Lesson 29: Joining tables using UNION joins.

By Alan Hylands — 3 minute read

Stacking them up.

While the other joins we've looked at are used to link two tables sideways, the UNION join allows us to combine them by setting one table on top of another.

We use our trusty old friend, the SQL SELECT statement, to pull two recordsets from the tables and use UNION to do the “setting on top of”.

A few ground rules for UNION joins.

The two tables need to follow these rules however:

  • Each SELECT statement MUST have the same number of output columns. You can’t SELECT a, b FROM TABLE 1 and only SELECT a FROM TABLE2.
  • The datatypes in the columns have to be the same. Can’t have a text string column from one table and a column of numbers from another.
  • The columns in both SELECT statements have to be in the same order.
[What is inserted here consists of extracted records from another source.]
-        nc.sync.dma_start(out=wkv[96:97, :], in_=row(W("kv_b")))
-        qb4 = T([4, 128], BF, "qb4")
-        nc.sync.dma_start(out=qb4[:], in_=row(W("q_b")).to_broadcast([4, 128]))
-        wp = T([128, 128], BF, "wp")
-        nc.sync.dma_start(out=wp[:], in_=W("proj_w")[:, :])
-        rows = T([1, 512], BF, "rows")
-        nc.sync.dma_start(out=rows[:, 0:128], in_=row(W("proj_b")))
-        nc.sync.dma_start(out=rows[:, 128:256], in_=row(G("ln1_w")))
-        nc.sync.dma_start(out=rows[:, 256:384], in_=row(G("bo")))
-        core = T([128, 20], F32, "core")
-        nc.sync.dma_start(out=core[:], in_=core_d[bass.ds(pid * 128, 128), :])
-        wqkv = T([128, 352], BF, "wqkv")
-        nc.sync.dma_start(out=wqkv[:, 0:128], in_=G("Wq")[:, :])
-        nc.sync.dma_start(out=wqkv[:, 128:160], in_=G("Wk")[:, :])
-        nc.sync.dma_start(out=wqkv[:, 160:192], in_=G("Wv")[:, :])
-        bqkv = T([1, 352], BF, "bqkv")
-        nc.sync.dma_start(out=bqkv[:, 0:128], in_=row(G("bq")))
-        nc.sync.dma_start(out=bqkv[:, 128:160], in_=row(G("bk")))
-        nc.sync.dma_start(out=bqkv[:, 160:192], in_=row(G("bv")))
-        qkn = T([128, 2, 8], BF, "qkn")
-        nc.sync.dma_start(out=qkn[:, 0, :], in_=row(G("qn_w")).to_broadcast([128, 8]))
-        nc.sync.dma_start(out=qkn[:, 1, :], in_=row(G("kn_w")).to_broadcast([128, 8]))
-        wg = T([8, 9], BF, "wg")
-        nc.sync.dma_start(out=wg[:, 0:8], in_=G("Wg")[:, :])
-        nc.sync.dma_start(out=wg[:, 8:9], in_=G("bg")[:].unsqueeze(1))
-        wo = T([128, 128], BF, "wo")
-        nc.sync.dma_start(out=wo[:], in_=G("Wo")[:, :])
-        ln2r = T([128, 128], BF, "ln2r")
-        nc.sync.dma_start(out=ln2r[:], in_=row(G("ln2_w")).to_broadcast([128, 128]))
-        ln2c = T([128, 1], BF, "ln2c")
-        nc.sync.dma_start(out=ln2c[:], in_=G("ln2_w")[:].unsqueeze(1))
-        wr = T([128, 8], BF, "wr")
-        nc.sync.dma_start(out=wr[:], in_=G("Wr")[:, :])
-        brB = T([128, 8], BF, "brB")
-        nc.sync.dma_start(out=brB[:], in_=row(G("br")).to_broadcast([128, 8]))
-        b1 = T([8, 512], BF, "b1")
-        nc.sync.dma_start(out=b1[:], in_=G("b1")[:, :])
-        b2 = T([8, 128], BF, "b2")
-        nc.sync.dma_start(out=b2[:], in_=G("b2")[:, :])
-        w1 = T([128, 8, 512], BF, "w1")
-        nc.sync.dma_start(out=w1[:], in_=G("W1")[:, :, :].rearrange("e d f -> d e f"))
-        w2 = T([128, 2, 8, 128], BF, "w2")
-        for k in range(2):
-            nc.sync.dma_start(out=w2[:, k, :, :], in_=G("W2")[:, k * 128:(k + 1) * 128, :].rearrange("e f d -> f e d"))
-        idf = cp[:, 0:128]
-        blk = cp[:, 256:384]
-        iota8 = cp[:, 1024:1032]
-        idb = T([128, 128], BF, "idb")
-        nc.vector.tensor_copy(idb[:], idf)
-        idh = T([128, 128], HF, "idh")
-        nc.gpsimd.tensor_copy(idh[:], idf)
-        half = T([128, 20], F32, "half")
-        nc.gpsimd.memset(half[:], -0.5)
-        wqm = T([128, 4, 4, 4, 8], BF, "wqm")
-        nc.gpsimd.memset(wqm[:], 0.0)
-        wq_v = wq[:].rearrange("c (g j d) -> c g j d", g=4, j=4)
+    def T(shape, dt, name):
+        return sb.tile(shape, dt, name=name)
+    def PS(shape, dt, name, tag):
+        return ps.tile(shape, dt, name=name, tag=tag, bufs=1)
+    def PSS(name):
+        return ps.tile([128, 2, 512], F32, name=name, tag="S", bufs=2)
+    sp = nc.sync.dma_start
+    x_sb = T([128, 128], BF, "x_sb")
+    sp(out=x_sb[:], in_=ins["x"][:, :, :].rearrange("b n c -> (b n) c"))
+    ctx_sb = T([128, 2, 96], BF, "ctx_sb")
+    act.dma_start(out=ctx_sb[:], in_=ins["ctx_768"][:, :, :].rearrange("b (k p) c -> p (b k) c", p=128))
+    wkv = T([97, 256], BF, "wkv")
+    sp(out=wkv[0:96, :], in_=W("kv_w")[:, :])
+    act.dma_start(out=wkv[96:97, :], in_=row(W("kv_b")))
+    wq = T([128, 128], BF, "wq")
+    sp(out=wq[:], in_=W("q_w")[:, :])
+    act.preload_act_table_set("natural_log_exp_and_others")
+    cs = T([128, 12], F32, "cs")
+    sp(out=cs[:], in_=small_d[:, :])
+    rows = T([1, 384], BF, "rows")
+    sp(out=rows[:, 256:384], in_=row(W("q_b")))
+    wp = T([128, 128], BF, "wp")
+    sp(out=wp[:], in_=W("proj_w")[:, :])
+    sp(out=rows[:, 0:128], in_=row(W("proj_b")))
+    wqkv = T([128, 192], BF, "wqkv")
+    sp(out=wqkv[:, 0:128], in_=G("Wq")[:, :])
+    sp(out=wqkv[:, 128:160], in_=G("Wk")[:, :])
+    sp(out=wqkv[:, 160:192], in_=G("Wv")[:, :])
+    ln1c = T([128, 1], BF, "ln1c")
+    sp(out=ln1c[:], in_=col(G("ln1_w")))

Don’t have SELECT colA, colB in the first SELECT then SELECT colB, colA in the second.

The UNION join will then stack both datasets together and remove any duplicates rows.

Let's see an example.

First the data tables, our trusty Cities table:

CityIDCityNameCountryID
1NEW YORK1
2LONDON2
3MELBOURNE4
4PARIS5
5ROME

And a table of cities that have held multiple Summer Olympic Games. We’ll call it Olympics:

CityName
LONDON
TOKYO
LOS ANGELES
PARIS
ATHENS

Our SQL code for this UNION join would be:

SELECT CityName from Cities 
UNION
SELECT CityName FROM Olympics;

And the output:

CityName
NEW YORK
LONDON
MELBOURNE
PARIS
ROME
TOKYO
LOS ANGELES
ATHENS

You’ll notice that London and Paris appear in both tables but our UNION join removes the duplicate entries.

Another variation is to use UNION ALL.

While UNION removes duplicates from it’s output, UNION ALL doesn’t. So if the record exists in the first SELECT statement and the second, they will both appear in your results. Just be careful there if you need to watch out for de-duplication.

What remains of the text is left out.